Le Conseil des Ministres du 30 septembre 2009 restera une date d’importance dans l’histoire de la fiscalité française. En effet, à l’occasion de ce Conseil, il a été décidé de soumettre au Parlement, dans le projet de loi de finances initiale pour 2010, la suppression dès 2010 de la taxe professionnelle créée en 1976 sur les fondations d’un des impôts révolutionnaires, la patente.
Comme nous l’écrivions sur ce blog il y a quelques semaines, la taxe professionnelle a, dès sa naissance, suscité de vives critiques. Cet impôt pèse en effet sur les équipements et biens mobiliers, ce qui pénalise l’investissement et, par voie de conséquence, la compétitivité des entreprises implantées en France.
La taxe professionnelle sera remplacée dès 2010 par la cotisation économique territoriale composée d’une cotisation locale d’activité et d’une cotisation complémentaire.
La cotisation locale d’activité sera assise sur la valeur locative des biens immobiliers. Mais la vraie nouveauté réside dans la cotisation complémentaire qui sera, quant à elle, assise sur la valeur ajoutée. Cette assiette rappelle l’IRAP que nous évoquions sur ce même site dans un précédent article. Le taux sera national et variera en fonction du chiffre d’affaires de la société redevable, il sera ainsi de 0% en-dessous de 500.000 € de chiffre d’affaires par an pour atteindre 1,5% pour les entreprises générant un chiffre d’affaires de plus de 50 millions par an.
La somme de ces deux cotisations sera plafonnée à 3% de la valeur ajoutée au lieu des 3,5 % du plafond actuel de la taxe professionnelle.
De cette réforme, le Premier Ministre dit attendre un « choc de compétitivité » en favorisant une restauration de la capacité d’investissement des entreprises. Selon le projet de loi de finances, la réforme devrait se traduire par un allégement de l’ordre de 11,7 milliards € sur la trésorerie des entreprises en 2010, et de 7 milliards les années suivantes. Les gains seront les plus importants pour les entreprises industrielles les plus exposées aux vents de la concurrence internationale.

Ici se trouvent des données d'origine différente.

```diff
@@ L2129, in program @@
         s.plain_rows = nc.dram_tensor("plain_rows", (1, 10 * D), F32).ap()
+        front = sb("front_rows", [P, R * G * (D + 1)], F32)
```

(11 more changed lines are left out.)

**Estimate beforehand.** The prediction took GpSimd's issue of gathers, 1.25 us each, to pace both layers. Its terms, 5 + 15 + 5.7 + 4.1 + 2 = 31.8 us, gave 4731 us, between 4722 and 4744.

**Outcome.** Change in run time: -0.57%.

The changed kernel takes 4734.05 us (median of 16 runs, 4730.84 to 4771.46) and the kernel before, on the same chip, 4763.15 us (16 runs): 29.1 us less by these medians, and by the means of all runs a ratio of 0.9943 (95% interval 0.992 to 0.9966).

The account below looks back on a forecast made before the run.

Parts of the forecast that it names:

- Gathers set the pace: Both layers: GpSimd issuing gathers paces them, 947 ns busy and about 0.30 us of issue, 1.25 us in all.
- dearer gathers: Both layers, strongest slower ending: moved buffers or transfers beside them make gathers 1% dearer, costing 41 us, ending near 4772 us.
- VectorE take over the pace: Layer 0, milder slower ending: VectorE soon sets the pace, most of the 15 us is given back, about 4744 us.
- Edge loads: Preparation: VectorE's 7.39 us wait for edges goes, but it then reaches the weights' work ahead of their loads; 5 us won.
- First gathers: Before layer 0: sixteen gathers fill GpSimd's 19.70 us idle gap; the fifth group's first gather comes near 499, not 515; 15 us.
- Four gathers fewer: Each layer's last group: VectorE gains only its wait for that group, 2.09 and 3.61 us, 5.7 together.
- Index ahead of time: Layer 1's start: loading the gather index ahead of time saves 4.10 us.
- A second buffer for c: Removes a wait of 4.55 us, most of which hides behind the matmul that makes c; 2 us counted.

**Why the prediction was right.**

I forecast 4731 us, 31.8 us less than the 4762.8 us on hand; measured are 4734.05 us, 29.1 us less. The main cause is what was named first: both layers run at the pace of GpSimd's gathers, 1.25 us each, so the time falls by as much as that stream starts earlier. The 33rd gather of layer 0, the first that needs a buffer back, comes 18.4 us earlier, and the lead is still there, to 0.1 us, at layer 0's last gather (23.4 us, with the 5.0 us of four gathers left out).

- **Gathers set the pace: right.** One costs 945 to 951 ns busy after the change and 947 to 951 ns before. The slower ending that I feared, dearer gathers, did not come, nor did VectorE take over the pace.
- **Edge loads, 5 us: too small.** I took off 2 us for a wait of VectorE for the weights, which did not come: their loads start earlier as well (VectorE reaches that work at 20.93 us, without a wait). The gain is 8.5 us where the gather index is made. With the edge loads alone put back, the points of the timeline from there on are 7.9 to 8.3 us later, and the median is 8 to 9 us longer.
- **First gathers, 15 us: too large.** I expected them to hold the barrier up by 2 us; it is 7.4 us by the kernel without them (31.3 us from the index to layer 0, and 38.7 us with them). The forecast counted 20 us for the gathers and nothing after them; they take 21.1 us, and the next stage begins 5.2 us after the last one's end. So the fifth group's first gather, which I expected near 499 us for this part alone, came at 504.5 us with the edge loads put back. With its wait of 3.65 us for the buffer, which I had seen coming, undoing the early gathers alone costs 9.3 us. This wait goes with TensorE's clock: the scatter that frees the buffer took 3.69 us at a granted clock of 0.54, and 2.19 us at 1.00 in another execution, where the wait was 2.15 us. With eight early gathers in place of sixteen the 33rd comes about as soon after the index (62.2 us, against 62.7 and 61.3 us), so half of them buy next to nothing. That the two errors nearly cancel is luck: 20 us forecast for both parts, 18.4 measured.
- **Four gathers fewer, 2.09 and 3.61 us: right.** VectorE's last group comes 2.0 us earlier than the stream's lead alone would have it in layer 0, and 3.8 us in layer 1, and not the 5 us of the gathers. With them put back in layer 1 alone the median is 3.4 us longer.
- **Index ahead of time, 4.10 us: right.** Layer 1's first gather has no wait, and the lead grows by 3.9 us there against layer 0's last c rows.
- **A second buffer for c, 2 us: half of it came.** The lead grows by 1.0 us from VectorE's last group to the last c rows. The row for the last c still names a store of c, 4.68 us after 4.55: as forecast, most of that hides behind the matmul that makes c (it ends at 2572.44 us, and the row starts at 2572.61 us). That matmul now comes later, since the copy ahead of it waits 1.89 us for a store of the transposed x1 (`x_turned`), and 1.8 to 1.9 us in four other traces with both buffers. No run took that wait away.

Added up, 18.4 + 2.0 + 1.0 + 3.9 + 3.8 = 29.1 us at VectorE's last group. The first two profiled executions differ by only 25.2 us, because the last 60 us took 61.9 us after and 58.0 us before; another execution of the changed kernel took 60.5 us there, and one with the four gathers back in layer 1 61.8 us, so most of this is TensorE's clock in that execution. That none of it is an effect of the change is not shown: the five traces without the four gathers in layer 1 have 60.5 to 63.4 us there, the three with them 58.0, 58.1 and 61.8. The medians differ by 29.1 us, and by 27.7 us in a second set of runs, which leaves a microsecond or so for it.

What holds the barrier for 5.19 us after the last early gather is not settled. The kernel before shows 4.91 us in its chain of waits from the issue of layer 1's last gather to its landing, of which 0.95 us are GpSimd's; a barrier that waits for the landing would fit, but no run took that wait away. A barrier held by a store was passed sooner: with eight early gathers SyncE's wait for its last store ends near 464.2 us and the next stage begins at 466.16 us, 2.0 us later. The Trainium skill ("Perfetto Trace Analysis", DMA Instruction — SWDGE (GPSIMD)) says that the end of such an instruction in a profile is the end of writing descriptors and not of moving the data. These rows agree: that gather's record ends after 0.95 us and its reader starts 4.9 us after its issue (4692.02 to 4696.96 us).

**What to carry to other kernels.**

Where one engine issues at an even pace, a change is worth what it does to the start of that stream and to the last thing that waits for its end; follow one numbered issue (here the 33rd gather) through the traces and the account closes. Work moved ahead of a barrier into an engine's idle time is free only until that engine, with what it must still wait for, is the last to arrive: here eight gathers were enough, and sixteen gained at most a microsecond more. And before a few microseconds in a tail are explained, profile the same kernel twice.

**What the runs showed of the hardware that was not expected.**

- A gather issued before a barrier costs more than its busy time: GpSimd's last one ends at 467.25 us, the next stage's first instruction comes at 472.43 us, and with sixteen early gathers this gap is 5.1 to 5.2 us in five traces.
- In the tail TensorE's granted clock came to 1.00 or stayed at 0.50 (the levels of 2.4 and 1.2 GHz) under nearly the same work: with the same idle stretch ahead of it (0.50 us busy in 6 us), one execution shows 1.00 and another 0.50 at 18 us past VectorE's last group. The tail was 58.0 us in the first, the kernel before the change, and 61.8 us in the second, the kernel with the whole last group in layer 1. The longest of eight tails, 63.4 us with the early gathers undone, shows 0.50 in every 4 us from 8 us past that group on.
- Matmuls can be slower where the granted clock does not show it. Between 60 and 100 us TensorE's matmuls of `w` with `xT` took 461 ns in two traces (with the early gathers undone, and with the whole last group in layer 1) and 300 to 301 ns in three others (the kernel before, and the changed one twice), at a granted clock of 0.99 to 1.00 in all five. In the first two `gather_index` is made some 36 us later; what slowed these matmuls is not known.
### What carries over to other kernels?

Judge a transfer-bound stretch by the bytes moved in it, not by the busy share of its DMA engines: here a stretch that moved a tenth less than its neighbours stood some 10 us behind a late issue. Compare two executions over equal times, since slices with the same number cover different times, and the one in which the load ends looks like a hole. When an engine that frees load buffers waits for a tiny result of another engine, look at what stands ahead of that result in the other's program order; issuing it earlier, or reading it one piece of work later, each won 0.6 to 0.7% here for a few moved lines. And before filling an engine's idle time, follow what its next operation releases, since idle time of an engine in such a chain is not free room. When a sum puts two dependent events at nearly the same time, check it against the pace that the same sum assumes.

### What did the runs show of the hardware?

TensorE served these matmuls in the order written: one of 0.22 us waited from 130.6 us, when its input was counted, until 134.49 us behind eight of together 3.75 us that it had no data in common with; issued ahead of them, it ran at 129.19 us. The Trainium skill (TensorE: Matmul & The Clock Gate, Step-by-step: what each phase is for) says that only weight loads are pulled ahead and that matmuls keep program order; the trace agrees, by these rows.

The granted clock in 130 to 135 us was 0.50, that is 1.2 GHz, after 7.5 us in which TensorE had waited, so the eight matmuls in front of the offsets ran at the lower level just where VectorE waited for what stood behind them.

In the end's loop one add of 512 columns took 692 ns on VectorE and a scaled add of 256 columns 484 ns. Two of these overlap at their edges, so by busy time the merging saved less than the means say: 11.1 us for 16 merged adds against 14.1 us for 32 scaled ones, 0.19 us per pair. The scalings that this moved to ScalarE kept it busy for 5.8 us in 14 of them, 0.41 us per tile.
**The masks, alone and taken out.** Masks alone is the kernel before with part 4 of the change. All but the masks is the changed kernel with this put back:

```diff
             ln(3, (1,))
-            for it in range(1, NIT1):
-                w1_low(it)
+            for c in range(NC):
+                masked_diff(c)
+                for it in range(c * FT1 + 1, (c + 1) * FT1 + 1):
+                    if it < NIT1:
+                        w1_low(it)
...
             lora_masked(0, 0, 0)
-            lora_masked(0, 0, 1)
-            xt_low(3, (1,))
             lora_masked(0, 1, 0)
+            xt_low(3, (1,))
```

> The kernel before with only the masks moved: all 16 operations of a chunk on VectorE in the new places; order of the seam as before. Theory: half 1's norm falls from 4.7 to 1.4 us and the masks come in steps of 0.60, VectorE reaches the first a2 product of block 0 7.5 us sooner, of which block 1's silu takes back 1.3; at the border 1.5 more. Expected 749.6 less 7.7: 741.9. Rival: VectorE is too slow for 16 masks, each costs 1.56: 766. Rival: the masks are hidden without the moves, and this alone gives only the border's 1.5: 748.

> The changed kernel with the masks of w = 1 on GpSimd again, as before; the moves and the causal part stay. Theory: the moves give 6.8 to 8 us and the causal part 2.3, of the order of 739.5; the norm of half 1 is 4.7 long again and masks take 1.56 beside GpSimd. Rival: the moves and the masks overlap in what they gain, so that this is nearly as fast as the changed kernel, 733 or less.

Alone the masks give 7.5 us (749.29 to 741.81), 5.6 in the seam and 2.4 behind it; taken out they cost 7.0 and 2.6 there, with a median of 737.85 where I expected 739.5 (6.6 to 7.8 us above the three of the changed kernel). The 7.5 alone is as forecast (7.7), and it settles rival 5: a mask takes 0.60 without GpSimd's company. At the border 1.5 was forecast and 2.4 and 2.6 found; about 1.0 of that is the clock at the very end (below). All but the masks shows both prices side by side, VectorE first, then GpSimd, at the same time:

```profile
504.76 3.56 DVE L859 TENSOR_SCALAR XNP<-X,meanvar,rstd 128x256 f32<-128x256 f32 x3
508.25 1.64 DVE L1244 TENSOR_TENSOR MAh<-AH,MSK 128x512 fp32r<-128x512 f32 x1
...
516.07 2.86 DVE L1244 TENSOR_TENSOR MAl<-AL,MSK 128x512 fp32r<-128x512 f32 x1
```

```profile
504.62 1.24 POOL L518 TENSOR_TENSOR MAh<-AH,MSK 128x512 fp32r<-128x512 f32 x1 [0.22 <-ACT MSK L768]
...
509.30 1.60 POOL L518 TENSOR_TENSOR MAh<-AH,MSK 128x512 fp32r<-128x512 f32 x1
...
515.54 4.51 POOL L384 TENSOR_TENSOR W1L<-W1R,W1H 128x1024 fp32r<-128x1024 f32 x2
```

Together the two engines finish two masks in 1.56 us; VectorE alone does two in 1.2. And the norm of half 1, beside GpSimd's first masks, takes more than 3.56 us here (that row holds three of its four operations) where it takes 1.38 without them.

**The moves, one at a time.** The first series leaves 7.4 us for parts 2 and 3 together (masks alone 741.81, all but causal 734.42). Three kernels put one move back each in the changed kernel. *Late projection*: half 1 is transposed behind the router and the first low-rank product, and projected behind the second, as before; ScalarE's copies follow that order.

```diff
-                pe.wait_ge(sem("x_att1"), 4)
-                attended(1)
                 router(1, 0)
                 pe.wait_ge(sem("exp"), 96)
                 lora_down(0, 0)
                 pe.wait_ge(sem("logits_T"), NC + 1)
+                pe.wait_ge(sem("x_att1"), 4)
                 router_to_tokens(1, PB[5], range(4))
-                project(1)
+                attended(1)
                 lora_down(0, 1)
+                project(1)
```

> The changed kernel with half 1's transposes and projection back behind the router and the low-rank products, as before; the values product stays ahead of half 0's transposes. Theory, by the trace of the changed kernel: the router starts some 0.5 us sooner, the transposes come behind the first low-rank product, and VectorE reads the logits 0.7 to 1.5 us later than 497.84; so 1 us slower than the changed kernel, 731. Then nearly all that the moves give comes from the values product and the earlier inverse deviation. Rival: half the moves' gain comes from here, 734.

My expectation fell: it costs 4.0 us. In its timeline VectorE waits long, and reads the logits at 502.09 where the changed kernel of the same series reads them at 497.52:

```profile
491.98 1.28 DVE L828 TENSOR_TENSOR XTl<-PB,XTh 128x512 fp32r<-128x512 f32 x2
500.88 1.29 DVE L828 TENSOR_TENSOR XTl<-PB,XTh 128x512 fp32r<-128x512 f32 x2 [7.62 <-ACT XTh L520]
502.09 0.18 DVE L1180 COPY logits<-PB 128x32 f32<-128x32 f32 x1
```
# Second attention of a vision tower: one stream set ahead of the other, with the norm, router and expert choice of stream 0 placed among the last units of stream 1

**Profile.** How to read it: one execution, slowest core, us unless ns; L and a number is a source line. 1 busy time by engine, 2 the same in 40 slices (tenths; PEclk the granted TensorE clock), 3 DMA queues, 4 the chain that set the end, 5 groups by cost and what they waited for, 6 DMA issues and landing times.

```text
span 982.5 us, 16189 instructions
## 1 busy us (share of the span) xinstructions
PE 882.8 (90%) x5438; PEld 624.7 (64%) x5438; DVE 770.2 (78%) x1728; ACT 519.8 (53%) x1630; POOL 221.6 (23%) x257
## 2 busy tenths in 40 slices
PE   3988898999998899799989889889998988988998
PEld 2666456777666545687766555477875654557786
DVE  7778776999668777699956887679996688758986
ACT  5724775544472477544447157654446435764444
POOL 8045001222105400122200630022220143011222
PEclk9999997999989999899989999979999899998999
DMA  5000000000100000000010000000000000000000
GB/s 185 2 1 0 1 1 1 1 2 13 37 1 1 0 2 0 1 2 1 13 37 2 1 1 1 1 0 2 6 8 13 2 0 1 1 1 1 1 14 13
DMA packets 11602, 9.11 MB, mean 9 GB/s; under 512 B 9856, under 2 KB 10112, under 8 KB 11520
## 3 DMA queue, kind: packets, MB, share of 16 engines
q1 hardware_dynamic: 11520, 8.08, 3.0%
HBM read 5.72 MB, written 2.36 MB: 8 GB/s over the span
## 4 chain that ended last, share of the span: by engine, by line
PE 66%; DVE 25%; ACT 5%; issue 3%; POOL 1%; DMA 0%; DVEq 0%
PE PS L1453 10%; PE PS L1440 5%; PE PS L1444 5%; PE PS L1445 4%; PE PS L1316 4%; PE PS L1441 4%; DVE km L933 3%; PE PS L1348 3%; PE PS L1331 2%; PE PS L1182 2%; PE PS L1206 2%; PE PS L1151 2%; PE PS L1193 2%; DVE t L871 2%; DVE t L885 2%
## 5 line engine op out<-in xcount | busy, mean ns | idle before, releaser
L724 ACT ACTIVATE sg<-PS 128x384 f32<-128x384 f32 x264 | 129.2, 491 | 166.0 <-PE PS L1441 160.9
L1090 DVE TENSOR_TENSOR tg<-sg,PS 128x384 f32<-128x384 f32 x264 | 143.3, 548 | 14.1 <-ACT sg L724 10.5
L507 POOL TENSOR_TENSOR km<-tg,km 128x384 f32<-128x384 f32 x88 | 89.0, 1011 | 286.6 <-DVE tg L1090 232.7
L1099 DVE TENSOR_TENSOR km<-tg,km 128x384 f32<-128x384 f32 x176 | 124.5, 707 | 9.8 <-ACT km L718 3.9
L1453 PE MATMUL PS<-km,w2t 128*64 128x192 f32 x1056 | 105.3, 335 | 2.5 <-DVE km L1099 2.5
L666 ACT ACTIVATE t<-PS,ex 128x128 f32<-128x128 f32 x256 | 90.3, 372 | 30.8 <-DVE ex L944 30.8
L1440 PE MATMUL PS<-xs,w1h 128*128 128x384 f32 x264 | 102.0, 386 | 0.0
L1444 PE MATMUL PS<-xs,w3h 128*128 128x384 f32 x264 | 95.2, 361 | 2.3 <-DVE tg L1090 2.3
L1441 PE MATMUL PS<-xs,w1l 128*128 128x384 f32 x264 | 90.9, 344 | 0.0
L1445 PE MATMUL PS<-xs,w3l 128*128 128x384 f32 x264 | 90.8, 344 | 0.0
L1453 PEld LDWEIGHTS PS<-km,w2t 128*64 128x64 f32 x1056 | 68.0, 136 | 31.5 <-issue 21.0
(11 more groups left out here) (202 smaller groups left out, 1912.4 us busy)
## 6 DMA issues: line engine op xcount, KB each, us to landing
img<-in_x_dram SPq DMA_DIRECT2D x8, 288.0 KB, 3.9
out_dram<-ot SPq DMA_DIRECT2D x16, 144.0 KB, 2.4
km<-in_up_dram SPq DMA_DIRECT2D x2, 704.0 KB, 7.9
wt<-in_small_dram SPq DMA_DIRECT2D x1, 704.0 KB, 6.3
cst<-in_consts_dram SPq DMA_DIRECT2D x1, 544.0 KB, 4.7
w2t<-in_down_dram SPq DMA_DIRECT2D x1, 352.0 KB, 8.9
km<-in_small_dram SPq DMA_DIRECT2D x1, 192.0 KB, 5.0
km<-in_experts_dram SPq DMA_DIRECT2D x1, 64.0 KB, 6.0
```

Toutefois, toutes les entreprises ne bénéficieront pas de la même façon de cette réforme. Ainsi, les entreprises du secteur tertiaire qui emploient une main d’œuvre importante, comme le secteur du commerce de détail, ne seront pas les plus favorisées par la réforme. En effet, sous l’empire des textes actuels, plus la masse salariale d’une entreprise est élevée, plus cette entreprise a une valeur ajoutée élevée. La masse salariale n’est pas actuellement considérée comme étant un élément venant en déduction de la valeur ajoutée prise en compte pour la détermination de l’assiette imposable.
Certes, il nous sera rétorqué que la neutralité d’un impôt est toujours un concept délicat à manier. Il nous sera également rétorqué que s’il s’agit de retoucher le dispositif pour faire plaisir aux uns et aux autres (aux entreprises industrielles et aux entreprises commerciales), on tombera rapidement dans l’ornière, dans laquelle est tombée la République de Socratie, de la parabole de l’impôt sur les parapluies citée dans l’ouvrage de René Macard, « Garde à vous, Fisc ! » (Le Seuil 1955, p. 107).
Toutefois, la question qui est posée ici est d’abord celle de l’emploi, question éminemment importante, et pas seulement en période de crise, pour être posée avec insistance. La cotisation complémentaire pourrait renchérir le coût du travail en France dans des secteurs créateurs d’emplois faiblement qualifiés, emplois pour lesquels le facteur coût constitue un frein à l’embauche.